### Aim of the exercise
Go through the data below. Pull out every line that has the word "chain".

### Provided data
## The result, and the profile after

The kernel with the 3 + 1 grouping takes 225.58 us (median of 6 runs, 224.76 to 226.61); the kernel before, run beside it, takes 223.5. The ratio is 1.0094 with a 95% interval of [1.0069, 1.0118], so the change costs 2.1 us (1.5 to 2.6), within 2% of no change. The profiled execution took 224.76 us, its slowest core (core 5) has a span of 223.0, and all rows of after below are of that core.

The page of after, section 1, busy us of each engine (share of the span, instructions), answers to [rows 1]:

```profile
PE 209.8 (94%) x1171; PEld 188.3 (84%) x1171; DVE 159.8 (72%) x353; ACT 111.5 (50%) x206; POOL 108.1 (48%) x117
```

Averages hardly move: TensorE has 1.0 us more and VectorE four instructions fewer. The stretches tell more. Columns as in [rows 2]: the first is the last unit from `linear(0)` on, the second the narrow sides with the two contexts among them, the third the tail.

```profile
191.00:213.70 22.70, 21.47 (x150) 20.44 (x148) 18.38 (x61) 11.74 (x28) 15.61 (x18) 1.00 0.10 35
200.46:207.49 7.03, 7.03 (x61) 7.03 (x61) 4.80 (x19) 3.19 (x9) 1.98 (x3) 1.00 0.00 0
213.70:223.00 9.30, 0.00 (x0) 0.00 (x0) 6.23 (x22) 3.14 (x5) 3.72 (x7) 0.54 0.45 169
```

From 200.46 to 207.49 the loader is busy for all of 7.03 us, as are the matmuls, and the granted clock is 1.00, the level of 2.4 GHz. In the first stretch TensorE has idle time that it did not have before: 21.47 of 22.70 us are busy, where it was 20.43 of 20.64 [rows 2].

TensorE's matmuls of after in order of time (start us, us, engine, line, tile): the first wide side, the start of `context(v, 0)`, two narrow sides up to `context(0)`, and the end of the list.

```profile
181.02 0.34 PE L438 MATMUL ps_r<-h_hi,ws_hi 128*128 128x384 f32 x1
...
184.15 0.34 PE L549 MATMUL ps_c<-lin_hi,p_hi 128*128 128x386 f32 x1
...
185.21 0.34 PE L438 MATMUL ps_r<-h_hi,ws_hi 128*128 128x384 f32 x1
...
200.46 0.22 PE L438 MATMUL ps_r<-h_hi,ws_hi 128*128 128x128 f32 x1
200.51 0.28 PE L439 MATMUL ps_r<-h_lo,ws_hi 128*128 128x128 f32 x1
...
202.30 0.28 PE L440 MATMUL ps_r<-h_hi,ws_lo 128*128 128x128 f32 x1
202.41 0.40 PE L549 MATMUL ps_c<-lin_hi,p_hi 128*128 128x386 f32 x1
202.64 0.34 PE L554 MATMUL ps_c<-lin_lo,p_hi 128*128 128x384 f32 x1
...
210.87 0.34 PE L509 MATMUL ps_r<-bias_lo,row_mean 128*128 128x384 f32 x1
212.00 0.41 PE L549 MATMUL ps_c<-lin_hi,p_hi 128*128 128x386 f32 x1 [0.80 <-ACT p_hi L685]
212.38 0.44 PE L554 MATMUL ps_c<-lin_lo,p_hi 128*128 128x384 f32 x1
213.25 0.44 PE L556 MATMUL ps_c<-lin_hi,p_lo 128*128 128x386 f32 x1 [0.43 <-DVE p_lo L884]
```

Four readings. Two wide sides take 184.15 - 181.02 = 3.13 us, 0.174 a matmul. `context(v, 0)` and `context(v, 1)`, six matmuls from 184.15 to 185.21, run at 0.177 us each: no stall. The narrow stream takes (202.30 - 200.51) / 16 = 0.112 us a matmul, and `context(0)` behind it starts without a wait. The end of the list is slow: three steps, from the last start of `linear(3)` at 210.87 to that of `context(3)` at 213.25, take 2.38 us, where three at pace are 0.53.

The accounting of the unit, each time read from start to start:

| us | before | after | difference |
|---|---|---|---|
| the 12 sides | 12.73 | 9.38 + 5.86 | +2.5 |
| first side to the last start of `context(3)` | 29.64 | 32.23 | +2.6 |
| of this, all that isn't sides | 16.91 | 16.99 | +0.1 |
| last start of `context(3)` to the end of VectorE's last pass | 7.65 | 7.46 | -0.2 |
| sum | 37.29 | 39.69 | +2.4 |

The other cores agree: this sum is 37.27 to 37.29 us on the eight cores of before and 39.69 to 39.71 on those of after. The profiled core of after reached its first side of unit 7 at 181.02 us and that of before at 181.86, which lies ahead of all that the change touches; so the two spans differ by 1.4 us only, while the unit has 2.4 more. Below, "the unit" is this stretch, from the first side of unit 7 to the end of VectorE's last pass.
---
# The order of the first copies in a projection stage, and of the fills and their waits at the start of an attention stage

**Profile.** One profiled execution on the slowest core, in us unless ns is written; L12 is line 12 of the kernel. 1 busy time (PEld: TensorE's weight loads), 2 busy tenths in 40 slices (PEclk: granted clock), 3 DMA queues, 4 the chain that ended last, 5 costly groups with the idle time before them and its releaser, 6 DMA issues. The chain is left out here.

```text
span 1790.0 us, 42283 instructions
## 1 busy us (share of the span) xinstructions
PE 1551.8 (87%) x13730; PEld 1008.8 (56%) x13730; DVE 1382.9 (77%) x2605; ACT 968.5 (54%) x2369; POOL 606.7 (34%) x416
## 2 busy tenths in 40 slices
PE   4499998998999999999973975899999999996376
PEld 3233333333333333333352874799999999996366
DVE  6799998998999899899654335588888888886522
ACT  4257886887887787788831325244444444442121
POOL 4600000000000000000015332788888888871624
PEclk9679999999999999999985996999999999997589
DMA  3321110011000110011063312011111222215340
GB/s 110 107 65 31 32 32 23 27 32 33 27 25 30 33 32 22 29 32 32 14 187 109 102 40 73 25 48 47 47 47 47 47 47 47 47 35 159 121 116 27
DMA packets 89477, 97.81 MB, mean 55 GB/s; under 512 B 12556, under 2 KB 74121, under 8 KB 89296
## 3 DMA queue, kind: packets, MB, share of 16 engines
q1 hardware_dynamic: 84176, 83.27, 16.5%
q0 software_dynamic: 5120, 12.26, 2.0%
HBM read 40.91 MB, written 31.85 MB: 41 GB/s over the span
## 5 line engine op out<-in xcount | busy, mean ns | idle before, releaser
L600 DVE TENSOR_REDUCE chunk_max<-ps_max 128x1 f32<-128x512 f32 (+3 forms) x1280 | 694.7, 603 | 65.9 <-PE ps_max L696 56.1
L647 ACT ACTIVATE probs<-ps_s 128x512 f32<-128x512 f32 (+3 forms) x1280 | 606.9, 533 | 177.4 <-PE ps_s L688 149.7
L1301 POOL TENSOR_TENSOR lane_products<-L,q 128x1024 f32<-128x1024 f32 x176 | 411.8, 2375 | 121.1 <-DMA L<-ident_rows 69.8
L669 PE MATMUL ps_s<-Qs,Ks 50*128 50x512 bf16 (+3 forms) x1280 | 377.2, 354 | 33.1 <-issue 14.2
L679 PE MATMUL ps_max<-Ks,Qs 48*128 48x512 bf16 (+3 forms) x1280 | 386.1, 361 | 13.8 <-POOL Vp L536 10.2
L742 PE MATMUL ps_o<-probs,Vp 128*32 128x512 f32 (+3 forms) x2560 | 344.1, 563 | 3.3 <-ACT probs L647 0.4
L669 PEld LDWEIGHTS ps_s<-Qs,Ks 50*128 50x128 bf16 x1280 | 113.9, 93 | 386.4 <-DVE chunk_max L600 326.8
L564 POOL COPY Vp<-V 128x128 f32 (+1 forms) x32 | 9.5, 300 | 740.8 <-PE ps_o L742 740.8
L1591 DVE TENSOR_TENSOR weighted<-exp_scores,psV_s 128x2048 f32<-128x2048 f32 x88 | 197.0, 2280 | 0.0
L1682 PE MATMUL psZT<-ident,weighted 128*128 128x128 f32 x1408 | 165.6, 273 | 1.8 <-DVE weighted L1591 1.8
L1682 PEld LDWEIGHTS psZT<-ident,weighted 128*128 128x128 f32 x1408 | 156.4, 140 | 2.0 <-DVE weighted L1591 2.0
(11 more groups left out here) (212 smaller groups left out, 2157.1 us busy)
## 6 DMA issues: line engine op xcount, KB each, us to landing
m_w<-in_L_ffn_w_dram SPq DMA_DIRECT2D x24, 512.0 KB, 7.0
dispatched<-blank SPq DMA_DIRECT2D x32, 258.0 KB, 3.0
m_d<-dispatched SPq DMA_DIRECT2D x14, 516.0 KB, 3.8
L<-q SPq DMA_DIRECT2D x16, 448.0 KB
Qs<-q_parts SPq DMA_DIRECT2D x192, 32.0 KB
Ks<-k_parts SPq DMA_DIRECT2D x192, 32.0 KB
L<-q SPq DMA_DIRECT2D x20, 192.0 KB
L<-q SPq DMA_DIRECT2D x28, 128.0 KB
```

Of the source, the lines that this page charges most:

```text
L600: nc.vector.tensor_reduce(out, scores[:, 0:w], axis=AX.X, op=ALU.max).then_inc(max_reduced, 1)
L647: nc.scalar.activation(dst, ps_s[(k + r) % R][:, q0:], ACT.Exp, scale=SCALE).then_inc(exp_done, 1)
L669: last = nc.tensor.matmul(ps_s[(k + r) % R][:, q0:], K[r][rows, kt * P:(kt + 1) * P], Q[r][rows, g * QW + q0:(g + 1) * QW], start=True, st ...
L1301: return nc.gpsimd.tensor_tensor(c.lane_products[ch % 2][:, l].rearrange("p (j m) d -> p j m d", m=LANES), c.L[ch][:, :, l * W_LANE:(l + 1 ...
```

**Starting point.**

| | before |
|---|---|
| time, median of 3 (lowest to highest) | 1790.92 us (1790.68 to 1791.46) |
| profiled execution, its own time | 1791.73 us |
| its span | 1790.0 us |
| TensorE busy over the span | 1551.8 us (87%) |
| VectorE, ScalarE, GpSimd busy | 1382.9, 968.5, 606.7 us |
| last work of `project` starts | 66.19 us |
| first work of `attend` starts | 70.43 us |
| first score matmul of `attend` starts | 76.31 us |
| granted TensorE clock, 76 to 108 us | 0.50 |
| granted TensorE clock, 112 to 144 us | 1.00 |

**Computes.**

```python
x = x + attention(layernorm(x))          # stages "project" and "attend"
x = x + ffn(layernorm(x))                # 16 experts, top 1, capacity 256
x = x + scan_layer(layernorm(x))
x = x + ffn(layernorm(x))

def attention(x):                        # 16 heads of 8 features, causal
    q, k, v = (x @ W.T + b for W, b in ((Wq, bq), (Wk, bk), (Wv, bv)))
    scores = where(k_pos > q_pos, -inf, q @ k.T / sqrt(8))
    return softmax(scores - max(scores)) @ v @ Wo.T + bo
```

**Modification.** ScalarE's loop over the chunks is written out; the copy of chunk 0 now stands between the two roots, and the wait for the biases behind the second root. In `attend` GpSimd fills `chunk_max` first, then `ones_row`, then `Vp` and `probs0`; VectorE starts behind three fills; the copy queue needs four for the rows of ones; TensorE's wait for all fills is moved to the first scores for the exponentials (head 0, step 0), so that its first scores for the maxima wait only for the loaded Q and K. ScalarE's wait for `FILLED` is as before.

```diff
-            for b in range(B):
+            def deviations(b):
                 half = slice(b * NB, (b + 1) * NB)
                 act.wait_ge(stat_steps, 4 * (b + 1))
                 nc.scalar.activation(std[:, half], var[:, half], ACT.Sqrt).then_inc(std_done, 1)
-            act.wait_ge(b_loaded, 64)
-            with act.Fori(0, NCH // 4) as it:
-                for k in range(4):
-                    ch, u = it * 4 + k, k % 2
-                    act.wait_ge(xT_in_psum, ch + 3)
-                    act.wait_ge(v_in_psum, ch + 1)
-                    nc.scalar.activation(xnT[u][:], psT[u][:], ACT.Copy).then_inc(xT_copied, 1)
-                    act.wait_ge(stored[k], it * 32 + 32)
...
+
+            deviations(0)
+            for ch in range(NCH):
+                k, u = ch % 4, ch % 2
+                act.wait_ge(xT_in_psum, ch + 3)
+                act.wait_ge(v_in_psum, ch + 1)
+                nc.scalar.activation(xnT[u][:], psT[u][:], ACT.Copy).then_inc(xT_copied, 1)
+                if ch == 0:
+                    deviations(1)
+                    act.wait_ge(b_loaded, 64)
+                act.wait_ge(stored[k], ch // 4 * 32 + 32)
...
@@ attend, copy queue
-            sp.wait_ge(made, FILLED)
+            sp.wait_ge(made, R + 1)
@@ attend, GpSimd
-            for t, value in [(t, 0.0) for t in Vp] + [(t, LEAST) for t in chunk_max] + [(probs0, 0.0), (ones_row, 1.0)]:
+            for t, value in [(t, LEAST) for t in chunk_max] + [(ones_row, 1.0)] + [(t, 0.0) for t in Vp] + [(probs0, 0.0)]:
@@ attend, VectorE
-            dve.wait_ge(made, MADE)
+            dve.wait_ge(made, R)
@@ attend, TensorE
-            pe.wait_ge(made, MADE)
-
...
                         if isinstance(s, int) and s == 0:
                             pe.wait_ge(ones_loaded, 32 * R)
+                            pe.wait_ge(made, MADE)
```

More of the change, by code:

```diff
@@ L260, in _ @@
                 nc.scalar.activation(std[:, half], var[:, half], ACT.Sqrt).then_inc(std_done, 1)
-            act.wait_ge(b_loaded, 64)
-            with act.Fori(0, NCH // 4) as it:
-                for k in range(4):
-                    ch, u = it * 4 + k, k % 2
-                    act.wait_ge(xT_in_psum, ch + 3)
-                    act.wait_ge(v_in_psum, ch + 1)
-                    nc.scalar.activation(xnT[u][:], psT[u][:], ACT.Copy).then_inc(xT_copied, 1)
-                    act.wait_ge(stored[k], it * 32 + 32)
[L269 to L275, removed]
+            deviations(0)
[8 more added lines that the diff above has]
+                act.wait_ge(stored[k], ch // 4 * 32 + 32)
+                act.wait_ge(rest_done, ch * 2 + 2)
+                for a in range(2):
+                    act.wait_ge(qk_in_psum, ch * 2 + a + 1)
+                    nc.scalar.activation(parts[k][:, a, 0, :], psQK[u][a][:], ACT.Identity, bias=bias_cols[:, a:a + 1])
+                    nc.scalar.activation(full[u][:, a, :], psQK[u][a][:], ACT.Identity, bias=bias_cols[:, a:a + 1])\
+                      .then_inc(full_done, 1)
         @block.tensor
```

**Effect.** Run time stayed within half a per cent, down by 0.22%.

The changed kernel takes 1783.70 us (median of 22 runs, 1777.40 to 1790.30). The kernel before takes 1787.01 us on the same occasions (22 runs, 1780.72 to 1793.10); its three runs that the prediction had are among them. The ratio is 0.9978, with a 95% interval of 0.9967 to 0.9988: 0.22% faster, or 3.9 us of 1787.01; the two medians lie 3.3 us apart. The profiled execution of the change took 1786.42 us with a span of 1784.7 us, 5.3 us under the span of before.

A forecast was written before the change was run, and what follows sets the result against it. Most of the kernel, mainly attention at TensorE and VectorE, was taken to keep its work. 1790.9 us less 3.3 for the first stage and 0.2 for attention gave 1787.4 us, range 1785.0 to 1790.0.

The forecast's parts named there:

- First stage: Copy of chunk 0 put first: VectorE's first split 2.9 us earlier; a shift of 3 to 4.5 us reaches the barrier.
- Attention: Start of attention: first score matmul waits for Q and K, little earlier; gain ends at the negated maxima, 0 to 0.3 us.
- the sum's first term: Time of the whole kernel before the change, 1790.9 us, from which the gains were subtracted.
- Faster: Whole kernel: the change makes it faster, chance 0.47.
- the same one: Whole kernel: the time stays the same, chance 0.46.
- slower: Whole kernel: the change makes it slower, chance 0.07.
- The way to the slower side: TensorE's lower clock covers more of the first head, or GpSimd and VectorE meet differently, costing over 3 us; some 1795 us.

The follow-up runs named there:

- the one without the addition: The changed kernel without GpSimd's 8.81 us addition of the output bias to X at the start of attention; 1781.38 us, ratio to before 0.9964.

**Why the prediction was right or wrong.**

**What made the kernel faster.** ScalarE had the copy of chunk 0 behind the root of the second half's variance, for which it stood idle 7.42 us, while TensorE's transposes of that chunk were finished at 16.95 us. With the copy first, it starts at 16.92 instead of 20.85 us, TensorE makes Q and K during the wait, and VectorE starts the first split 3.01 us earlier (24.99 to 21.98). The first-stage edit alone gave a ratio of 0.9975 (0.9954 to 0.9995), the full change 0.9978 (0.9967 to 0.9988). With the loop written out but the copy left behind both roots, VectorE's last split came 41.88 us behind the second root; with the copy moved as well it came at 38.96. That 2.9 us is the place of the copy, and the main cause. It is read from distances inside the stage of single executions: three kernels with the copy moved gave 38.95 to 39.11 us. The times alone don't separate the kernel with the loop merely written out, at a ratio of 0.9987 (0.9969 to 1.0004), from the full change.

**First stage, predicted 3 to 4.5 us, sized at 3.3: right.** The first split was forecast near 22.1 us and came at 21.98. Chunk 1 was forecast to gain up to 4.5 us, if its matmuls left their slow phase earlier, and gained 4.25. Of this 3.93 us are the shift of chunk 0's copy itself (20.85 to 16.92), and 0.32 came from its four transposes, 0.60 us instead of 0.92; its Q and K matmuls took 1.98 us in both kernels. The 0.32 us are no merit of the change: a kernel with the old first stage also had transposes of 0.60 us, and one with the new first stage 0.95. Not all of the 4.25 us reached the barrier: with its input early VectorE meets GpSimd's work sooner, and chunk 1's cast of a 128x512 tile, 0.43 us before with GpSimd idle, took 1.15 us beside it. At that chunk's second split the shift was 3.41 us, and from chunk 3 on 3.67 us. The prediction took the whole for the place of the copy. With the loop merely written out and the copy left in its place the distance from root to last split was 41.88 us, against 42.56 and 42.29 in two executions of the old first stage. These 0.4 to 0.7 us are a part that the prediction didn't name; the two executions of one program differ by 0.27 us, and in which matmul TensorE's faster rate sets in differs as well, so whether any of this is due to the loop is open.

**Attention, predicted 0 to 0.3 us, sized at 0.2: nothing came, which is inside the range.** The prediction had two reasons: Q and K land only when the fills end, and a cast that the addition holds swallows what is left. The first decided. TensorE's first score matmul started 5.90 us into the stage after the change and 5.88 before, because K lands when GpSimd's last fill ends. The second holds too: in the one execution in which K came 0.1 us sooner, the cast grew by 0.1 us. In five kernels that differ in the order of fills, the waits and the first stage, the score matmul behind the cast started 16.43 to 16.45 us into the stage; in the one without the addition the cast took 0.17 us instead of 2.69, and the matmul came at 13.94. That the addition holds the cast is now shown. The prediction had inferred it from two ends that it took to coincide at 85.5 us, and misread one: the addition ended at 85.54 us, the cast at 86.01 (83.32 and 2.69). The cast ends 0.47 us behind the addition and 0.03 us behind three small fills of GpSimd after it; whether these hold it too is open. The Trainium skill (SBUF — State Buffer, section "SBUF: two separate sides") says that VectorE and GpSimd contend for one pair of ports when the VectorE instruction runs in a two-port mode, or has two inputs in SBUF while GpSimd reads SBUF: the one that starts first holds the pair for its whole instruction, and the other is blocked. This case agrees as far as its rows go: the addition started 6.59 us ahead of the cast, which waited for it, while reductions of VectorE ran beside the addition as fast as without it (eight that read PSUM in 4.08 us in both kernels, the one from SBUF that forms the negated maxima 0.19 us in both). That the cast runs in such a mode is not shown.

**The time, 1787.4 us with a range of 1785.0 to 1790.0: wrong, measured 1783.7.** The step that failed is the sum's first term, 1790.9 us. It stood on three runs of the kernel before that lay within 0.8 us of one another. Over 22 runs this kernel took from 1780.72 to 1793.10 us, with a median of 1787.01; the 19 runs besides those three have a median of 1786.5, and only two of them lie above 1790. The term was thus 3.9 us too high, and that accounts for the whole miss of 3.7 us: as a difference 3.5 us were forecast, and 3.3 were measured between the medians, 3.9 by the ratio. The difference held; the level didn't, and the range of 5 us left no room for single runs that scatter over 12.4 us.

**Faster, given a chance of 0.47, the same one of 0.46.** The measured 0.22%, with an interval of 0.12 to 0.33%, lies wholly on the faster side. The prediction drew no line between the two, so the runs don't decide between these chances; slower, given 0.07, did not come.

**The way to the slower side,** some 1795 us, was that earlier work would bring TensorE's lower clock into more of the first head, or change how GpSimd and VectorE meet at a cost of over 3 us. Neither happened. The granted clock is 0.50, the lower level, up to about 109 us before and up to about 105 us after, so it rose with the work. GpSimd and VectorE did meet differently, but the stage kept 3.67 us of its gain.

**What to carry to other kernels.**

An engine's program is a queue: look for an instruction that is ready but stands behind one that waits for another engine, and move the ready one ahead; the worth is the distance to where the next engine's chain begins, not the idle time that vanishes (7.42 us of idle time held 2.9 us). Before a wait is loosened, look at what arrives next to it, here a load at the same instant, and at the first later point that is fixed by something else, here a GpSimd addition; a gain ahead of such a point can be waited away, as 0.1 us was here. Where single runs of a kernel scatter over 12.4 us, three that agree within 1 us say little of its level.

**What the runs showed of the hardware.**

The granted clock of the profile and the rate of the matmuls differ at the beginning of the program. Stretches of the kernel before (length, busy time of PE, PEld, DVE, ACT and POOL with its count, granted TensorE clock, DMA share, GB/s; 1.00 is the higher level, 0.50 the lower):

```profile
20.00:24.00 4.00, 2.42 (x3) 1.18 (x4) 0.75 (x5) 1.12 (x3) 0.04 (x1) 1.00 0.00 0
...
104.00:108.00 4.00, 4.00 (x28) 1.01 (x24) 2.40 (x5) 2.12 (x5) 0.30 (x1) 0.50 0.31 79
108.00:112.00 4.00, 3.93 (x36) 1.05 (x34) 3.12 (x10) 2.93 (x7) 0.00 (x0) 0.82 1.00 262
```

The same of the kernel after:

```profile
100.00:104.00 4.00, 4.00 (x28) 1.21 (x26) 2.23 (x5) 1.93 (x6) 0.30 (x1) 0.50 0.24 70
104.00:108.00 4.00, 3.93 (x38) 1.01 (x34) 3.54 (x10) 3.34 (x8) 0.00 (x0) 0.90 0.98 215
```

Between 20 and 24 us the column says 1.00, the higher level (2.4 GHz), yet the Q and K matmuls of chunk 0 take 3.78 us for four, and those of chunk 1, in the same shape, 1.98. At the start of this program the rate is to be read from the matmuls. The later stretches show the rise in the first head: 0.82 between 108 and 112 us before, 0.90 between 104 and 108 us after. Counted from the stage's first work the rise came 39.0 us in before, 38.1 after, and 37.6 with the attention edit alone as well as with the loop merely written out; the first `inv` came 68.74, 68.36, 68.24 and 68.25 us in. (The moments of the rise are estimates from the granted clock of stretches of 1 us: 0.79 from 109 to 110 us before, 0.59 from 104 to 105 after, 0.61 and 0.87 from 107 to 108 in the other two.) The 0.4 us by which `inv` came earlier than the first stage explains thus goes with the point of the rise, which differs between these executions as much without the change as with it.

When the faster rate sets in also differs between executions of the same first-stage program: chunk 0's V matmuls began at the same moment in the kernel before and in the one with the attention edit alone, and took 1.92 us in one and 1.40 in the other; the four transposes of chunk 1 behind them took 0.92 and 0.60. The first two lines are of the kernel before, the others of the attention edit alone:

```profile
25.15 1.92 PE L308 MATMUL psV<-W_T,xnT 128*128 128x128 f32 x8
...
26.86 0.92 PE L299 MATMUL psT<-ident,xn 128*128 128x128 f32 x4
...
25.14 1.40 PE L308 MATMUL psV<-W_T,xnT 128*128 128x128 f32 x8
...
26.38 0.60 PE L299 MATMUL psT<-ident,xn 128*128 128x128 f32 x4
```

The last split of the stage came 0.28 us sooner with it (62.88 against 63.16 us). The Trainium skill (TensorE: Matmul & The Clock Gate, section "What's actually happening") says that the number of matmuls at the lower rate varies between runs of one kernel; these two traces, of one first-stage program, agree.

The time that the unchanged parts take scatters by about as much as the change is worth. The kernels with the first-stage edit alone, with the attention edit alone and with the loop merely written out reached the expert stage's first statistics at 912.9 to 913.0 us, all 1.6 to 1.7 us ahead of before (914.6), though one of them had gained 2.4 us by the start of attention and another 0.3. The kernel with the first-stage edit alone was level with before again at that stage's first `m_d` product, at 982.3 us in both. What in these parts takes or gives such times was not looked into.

### Solution for this task
**Profile.** One profiled execution on the slowest core, in us unless ns is written; L12 is line 12 of the kernel. 1 busy time (PEld: TensorE's weight loads), 2 busy tenths in 40 slices (PEclk: granted clock), 3 DMA queues, 4 the chain that ended last, 5 costly groups with the idle time before them and its releaser, 6 DMA issues. The chain is left out here.
An engine's program is a queue: look for an instruction that is ready but stands behind one that waits for another engine, and move the ready one ahead; the worth is the distance to where the next engine's chain begins, not the idle time that vanishes (7.42 us of idle time held 2.9 us). Before a wait is loosened, look at what arrives next to it, here a load at the same instant, and at the first later point that is fixed by something else, here a GpSimd addition; a gain ahead of such a point can be waited away, as 0.1 us was here. Where single runs of a kernel scatter over 12.4 us, three that agree within 1 us say little of its level.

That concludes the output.